You all might know Kathryn Calder from her role in The Immaculate Machine. You might have also seen her grace the stage as a member of The New Pornographers. But, now she has stepped aside from it all to record an album of her own, influenced by time spent with her mother during a terminal illness. Are You My Mother is just another step in her progression as one of the great female voices on the scene.
“Slip Away” begins with some small maracas draped over a tinkering piano progression. Once Calder steps into the fold, you can see precisely why she has the ability to go it alone, as her vocals have an innocent quality, but one that seems established and confident at the same time. You’ll find the power behind the chorus enchanting, though it’s little more than “oohs.”
While she establishes strong vocals from the beginning, her range is shown on “Low,” which recalls early recordings from Rilo Kiley. Here, the piano treads lightly, and in the same manner, Kathryn softly lets her voice float atop the musical accompaniment, not pushing too hard to make it all work cohesively.

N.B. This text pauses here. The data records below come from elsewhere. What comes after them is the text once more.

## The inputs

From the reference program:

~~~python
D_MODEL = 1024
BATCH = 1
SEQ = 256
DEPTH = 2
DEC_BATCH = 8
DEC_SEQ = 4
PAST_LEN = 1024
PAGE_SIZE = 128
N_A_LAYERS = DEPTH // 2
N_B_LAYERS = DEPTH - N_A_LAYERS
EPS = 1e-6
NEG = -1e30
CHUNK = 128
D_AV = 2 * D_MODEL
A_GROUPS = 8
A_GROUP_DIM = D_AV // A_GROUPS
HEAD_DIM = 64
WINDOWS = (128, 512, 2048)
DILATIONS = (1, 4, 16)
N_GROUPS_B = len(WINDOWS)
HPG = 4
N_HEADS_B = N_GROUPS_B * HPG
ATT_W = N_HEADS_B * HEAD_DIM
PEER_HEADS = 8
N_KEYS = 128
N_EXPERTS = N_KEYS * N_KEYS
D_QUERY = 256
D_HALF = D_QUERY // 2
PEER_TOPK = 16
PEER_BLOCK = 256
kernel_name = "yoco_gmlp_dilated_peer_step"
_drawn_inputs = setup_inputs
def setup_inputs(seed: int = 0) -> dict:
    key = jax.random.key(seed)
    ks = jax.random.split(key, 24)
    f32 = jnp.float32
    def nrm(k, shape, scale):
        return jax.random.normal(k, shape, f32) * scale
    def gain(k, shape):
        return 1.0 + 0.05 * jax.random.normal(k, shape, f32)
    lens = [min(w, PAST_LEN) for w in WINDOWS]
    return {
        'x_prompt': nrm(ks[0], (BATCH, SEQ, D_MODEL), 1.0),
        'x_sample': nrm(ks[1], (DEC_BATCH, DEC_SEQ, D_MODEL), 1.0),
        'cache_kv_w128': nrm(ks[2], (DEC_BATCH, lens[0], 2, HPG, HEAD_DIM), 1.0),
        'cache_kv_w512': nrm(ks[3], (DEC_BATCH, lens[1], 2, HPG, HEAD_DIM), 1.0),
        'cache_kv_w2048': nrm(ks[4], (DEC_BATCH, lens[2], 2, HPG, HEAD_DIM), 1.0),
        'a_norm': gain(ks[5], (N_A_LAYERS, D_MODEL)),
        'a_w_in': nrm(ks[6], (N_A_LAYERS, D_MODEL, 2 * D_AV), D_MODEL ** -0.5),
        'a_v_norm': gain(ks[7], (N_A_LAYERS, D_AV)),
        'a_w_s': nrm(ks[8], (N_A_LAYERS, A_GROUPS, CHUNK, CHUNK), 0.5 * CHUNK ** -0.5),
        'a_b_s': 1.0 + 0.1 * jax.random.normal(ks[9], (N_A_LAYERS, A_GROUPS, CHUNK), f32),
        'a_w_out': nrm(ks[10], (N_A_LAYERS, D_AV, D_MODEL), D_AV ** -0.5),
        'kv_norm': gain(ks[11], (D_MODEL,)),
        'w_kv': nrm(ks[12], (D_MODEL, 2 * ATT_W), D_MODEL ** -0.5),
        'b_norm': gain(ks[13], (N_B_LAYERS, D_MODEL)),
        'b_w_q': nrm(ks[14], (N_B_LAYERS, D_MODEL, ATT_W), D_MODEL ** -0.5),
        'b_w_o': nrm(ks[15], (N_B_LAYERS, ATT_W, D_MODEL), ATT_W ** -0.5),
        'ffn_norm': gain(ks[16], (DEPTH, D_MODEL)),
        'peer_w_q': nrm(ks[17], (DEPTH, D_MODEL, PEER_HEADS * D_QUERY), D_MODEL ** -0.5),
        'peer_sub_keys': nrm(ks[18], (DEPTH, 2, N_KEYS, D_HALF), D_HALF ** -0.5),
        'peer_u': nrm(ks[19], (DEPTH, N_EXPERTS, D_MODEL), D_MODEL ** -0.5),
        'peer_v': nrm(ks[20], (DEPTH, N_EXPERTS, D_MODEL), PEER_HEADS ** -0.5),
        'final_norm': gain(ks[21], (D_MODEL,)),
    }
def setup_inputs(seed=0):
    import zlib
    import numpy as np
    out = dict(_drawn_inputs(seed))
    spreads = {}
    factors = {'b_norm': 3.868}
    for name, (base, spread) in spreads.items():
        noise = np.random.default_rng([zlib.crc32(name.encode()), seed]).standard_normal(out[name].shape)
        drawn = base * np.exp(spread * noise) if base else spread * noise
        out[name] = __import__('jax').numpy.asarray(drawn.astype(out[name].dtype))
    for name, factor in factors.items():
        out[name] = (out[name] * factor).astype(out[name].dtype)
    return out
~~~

This same approach to her songwriting is used a lot on Are You My Mother, but she has the capability to turn her vocal tool in different directions, such as she does during the chorus on “Arrow.” Such warm vocals definitely encourage you to fall head over heals with every word, and every uttered sound.
One of the great things about the record is that despite the vocal similarities on many of the tracks, she seems to push herself into direction that you might not expect her, challenging you, the listener. “Follow Me Into the Hills” has a folk quality to it that you can grasp from her other collaborations, but it’s successful here in that it takes you down a different path than the preceding songs. “A Day Long Past its Prime” takes a driving momentum to push the song forward, and male vocal accompaniment gives the album a bit of a heavier tone, albeit for a brief moment. It’s those little touches that demonstrate her willingness to build her own musical resume, differentiating herself as she goes along.
Closing out the album is a soft little touch titled “All It Is.” Her voice has a bit of a whisper to it, giving you the impression of listening to an intimate confession. It ends things with a crashing chorus, a magnificent summation of the record and its emotive powers. From the production of Are You My Mother to Kathryn Calder‘s incredibly delicate voice, you see the rise of a solitary musician. Her hard work honing her craft definitely has paid off here, creating a gentle collection of pop songs capable of warming your heart and spirit.